Well, seriously, my eldest and I attended the state conference this last weekend and heard some powerful speakers. Ken Ham was the highlight, although Jeff Myers had us laughing our heads off and making us think deeply about many important things. (See, I was serious about the brain cell comment)
I also heard Shelley Noonan twice, what a DOLL she is! What a treat!
So back to Ken Ham.....you know, I first saw Mr. Ham back when he was doing videos called "Back to Genesis" and I think they were done by ICR----way back in the 80's I think. I could be wrong, but once my husband and I rented one from the local Christian book store and took it to watch while we were being houseparents at a local ministry for unwed mothers-to-be. I was really excited about the video, thinking it would be extremely high-tech and very professionally done, and was hoping it would really speak to our charge that weekend. After all, if you were going to have a movie about Genesis, wouldn't it just be the neatest most awe-inspiring portrayal of the Creation that man could muster up?

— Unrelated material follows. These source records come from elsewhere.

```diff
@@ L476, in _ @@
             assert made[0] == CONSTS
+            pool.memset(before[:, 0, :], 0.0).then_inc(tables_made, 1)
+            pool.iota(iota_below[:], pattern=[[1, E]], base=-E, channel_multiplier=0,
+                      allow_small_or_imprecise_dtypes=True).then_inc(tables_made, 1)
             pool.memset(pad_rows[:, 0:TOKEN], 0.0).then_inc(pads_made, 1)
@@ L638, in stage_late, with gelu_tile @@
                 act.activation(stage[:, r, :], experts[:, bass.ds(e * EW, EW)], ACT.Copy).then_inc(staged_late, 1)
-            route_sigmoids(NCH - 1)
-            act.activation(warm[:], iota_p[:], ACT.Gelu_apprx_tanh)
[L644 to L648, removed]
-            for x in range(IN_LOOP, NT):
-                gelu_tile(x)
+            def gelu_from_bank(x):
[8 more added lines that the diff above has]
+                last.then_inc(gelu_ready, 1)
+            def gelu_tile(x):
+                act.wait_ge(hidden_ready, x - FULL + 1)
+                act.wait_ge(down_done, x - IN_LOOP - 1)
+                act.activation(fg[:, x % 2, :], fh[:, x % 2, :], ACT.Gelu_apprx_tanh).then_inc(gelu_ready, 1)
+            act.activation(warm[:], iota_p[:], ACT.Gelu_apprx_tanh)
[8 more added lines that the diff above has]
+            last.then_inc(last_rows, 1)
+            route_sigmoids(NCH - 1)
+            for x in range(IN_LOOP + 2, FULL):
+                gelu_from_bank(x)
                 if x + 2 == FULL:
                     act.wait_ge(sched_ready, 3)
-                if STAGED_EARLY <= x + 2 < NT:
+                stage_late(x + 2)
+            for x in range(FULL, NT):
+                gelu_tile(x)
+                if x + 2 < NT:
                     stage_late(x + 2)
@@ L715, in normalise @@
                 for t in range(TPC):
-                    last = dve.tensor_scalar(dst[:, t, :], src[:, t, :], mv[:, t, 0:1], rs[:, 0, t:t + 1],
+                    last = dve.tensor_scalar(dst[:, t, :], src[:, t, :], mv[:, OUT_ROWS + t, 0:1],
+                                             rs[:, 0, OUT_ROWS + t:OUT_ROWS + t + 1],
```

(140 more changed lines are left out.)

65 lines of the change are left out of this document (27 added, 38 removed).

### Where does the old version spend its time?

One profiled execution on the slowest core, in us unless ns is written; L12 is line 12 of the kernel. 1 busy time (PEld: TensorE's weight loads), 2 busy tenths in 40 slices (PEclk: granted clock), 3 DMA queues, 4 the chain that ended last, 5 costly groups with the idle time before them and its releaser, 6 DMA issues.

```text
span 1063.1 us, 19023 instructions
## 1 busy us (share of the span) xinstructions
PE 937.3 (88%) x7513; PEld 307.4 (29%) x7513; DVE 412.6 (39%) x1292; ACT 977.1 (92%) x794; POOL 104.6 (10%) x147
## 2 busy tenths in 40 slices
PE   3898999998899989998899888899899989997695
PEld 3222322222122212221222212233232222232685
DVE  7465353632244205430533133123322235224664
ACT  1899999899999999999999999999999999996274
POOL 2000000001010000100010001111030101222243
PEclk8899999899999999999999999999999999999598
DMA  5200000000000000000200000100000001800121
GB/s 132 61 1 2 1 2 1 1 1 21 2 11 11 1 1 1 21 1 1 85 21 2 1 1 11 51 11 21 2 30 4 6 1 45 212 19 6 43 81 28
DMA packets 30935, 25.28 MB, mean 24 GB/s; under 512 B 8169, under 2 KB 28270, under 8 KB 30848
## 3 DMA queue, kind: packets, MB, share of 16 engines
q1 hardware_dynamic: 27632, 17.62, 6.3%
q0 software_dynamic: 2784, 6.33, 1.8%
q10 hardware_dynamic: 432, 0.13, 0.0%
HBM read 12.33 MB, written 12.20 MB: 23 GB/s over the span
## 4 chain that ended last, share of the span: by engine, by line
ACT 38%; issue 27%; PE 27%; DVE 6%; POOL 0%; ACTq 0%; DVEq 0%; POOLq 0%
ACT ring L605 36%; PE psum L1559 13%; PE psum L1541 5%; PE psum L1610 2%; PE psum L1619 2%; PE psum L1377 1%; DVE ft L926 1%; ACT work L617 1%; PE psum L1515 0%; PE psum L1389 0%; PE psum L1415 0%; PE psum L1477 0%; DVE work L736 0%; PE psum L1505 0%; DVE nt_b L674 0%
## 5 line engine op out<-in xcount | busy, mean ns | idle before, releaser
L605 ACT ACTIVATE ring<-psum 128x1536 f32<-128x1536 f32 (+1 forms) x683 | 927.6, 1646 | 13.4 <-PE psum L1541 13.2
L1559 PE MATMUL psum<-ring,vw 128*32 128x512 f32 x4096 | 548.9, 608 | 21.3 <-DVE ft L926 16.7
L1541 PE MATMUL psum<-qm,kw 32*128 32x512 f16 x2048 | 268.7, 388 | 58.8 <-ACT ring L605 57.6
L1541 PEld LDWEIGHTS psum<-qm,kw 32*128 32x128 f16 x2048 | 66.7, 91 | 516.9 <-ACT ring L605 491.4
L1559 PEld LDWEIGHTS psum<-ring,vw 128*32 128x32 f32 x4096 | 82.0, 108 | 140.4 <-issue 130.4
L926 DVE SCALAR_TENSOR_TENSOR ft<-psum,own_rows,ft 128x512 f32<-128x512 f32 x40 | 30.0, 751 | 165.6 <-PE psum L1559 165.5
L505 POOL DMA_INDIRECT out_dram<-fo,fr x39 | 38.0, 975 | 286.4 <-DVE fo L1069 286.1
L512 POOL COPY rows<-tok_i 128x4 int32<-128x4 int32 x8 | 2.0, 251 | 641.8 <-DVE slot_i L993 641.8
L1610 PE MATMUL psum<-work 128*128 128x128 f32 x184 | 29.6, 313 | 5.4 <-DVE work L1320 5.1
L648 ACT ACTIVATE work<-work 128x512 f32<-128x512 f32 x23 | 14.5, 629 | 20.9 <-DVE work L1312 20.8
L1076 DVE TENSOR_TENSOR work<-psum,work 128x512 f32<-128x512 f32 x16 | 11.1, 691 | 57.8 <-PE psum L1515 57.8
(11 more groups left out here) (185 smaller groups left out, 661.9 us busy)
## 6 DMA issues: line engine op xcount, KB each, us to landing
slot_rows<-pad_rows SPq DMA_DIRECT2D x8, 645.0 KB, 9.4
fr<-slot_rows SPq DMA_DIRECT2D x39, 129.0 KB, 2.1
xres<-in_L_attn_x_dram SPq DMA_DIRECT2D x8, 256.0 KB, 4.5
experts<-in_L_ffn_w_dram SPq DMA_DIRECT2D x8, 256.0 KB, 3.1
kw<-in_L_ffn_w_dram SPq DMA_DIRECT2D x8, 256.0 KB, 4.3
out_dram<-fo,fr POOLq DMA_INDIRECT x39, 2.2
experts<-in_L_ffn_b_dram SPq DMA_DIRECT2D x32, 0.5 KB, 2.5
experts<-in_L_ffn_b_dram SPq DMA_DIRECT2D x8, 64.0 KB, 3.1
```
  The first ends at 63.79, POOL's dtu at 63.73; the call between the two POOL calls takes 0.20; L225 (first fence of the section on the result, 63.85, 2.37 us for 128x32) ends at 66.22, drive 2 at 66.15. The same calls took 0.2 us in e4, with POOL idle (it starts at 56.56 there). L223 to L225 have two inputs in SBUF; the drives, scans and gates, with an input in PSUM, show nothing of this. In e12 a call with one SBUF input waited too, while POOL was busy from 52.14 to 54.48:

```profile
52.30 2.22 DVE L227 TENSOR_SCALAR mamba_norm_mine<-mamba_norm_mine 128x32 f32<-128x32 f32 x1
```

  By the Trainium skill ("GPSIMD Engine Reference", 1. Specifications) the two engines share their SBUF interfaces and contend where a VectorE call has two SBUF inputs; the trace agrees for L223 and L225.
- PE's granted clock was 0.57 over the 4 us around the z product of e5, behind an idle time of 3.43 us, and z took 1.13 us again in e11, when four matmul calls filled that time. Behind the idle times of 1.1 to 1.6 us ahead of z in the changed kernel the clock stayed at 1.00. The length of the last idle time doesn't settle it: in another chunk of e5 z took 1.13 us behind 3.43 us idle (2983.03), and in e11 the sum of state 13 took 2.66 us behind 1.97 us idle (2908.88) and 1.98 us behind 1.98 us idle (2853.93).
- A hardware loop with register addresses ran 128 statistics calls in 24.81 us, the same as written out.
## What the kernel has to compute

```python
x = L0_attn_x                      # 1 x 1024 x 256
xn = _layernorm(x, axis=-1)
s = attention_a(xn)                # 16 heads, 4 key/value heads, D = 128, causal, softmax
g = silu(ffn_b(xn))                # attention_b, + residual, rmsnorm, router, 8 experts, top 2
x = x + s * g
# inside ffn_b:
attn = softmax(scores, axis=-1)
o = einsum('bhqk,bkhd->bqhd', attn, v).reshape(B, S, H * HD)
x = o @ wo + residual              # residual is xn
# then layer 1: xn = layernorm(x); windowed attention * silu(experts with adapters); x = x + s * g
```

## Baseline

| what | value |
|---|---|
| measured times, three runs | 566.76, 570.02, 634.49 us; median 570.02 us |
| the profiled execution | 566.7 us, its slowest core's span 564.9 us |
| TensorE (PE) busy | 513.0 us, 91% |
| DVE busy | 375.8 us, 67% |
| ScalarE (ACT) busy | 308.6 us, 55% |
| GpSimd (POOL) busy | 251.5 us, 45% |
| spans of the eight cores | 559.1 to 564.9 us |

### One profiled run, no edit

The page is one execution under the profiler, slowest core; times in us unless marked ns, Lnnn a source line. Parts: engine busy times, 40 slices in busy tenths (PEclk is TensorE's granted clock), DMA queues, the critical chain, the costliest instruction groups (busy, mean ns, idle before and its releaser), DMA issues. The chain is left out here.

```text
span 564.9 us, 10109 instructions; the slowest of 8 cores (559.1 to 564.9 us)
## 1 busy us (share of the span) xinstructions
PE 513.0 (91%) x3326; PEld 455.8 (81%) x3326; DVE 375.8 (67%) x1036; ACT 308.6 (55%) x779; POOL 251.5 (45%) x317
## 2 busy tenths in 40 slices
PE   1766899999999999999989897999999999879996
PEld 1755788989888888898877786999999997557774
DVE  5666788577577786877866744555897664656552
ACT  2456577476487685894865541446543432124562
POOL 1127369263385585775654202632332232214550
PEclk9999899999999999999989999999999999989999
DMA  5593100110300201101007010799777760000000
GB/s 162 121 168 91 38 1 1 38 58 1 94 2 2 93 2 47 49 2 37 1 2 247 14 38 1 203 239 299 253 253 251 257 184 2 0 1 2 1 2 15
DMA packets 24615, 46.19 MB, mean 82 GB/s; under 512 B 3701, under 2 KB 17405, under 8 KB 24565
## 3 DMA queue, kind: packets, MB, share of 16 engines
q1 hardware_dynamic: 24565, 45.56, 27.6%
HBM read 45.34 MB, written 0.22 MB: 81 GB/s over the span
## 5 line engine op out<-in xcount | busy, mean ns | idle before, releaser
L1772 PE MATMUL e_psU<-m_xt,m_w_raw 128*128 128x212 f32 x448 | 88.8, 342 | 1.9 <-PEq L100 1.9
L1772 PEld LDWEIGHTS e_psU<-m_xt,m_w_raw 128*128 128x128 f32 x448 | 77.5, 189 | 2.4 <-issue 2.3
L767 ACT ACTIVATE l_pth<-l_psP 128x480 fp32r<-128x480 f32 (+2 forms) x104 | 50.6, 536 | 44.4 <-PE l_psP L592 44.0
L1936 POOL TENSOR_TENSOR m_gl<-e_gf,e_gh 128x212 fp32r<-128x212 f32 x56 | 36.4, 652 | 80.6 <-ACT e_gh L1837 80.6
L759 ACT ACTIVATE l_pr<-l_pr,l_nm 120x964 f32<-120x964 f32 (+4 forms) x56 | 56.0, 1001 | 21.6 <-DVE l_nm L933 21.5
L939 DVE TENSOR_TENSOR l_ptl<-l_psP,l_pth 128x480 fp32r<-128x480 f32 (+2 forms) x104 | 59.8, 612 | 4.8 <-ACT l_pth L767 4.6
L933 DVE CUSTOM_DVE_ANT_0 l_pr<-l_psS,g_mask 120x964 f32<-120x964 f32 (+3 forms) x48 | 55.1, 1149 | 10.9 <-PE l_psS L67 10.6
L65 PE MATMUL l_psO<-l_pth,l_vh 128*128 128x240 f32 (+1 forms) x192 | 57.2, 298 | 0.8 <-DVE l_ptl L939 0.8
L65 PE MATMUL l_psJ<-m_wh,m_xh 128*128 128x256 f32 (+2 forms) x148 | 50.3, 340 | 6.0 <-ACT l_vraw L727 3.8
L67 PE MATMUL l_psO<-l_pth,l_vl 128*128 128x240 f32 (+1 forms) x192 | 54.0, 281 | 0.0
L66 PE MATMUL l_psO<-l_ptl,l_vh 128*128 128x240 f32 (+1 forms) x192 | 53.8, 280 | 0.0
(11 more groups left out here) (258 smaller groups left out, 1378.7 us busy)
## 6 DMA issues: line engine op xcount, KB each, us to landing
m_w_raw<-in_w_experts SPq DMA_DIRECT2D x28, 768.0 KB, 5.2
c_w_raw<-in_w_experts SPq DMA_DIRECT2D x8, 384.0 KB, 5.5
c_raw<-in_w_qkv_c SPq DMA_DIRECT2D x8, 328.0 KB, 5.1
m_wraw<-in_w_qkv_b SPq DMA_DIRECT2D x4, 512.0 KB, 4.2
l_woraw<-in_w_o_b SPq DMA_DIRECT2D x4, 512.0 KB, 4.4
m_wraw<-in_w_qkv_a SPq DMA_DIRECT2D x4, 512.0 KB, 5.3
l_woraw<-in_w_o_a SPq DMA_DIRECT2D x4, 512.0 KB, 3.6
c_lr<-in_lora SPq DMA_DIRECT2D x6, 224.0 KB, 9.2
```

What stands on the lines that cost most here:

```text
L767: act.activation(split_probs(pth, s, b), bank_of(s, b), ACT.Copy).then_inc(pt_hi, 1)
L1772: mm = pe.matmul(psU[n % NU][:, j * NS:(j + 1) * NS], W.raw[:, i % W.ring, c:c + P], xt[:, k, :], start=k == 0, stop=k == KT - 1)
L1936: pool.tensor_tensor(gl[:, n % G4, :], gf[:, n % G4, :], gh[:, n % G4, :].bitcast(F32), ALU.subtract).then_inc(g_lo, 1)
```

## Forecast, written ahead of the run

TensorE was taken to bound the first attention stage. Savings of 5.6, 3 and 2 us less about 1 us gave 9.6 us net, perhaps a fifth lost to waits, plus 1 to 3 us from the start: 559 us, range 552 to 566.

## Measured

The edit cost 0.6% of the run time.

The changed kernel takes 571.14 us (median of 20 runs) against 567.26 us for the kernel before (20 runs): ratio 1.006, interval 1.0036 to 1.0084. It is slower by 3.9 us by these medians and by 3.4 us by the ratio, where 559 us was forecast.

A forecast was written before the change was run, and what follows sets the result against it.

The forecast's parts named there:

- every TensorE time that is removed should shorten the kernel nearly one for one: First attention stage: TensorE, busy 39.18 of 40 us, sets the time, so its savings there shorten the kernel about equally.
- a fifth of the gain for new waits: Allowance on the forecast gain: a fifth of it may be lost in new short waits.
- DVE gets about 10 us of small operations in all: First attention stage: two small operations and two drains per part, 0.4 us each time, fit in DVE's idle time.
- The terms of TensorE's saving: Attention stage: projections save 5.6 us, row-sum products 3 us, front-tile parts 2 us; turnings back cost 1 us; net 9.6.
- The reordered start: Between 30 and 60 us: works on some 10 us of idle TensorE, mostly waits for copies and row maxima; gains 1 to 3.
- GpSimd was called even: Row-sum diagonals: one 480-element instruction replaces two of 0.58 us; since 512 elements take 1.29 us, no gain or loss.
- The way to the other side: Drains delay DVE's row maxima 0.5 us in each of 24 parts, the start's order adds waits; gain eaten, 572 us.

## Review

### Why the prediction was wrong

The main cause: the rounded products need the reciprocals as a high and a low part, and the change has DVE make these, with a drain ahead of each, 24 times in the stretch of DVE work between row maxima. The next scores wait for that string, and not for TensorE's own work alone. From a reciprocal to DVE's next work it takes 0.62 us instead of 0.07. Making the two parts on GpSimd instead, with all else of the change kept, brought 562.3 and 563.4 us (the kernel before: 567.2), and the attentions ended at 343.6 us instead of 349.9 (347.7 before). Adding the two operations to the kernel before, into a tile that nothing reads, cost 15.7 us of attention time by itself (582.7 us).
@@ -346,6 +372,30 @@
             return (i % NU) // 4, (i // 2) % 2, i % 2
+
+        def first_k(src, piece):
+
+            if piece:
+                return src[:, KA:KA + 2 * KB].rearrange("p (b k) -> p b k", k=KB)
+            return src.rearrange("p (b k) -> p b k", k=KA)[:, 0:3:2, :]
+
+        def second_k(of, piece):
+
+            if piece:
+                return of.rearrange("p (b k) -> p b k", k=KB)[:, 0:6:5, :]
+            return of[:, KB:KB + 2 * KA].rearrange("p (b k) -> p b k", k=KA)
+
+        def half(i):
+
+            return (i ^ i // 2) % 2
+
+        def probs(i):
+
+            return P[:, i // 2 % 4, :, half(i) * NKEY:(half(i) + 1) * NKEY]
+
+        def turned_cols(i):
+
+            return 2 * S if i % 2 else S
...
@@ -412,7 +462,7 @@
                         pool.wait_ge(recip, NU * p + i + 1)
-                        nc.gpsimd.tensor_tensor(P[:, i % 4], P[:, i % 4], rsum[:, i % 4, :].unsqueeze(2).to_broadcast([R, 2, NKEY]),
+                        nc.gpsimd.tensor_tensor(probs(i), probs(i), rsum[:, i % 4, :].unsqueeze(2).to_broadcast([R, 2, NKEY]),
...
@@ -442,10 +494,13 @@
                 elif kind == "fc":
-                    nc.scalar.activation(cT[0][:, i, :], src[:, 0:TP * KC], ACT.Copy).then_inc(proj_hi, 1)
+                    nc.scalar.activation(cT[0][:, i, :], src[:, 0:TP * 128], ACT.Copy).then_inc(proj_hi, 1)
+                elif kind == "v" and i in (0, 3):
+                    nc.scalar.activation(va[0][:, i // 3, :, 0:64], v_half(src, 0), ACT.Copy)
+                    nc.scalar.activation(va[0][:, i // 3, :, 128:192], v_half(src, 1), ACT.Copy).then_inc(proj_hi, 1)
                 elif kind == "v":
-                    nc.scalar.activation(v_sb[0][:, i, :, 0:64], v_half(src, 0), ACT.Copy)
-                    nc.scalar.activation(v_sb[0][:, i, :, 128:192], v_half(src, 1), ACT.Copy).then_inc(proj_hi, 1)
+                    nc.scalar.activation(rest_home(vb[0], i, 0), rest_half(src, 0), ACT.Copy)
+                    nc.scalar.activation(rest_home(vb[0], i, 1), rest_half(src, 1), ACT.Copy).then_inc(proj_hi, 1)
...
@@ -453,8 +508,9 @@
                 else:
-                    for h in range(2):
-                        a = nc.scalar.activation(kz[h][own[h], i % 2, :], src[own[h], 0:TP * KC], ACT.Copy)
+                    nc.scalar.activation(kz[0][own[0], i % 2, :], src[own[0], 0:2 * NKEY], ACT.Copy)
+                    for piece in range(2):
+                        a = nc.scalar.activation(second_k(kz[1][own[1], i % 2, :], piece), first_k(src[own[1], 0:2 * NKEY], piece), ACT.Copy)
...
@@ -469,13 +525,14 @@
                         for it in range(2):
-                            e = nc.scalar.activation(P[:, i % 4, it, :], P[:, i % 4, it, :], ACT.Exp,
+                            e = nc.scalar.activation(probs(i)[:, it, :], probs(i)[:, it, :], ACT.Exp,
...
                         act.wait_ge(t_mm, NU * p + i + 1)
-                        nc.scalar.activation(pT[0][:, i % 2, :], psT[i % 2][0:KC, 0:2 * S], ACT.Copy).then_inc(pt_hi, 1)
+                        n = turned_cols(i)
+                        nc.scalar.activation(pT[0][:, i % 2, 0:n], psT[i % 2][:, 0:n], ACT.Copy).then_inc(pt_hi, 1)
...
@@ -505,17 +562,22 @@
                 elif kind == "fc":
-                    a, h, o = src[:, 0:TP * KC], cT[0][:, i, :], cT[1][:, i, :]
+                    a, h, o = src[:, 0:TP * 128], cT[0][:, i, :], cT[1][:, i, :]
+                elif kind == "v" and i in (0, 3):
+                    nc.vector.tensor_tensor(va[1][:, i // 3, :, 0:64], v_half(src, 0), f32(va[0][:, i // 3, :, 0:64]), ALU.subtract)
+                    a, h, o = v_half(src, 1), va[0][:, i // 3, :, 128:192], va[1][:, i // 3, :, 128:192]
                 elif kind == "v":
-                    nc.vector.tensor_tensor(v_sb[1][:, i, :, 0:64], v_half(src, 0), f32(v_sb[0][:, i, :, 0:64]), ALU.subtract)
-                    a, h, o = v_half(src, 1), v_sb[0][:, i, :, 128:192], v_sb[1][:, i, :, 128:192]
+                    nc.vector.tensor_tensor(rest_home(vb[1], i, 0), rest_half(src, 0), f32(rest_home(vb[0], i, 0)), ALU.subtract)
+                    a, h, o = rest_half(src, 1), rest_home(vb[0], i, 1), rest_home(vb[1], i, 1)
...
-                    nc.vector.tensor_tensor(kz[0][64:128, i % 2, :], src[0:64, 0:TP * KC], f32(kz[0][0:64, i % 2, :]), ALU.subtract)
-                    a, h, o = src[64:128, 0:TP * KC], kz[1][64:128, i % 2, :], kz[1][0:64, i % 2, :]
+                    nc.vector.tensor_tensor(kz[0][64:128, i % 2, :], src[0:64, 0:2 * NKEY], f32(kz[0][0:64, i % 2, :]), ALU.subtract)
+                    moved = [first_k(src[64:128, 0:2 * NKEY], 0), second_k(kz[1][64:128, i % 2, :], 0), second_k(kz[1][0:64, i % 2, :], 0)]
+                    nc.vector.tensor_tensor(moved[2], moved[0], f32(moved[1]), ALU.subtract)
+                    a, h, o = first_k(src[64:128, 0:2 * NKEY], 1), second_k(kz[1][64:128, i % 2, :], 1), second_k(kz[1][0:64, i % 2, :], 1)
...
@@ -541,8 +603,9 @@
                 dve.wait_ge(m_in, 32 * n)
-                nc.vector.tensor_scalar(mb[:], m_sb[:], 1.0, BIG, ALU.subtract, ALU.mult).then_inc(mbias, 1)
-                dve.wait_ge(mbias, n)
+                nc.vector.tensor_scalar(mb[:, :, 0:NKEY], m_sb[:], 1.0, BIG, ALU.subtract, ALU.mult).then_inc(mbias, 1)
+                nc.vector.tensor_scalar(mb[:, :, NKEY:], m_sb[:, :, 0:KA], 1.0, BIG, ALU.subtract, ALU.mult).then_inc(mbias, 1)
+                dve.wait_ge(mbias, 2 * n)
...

We were sorely disappointed by the format of the video, which as I recall (barely) was just a young Ken Ham talking about getting our thinking back to the precepts laid down in the first book of the Bible. I was looking for visual stimulation, and dynamic teaching. As much as I don't like to say it, I was really bored with it!!! Terribly "bummed out." But that was then, this is now.
Since then we have grown to appreciate and admire the ministry of Answers in Genesis AND love to watch Ken Ham on video! (Or DVD, whatever.) So when we heard he was going to be the keynote speaker, we were pretty excited. But then I started thinking, "Oh, gee. We have seen him on the telly so many times, it's bound to be the same thing...."
Well, I was sorely mistaken! Ken Ham is bigger than life, and has a tremendous speaking ability. At the risk of using Christianese, he is an anointed speaker. And the video clip "advertisement" for the Creation Museum is the most professional, state-or-the-art production imaginable. I can't WAIT to go to the Creation Museum!!! Mr. Ham and everyone at AIG, may the Lord continue to bless you and the message of getting us all back to Genesis!!!!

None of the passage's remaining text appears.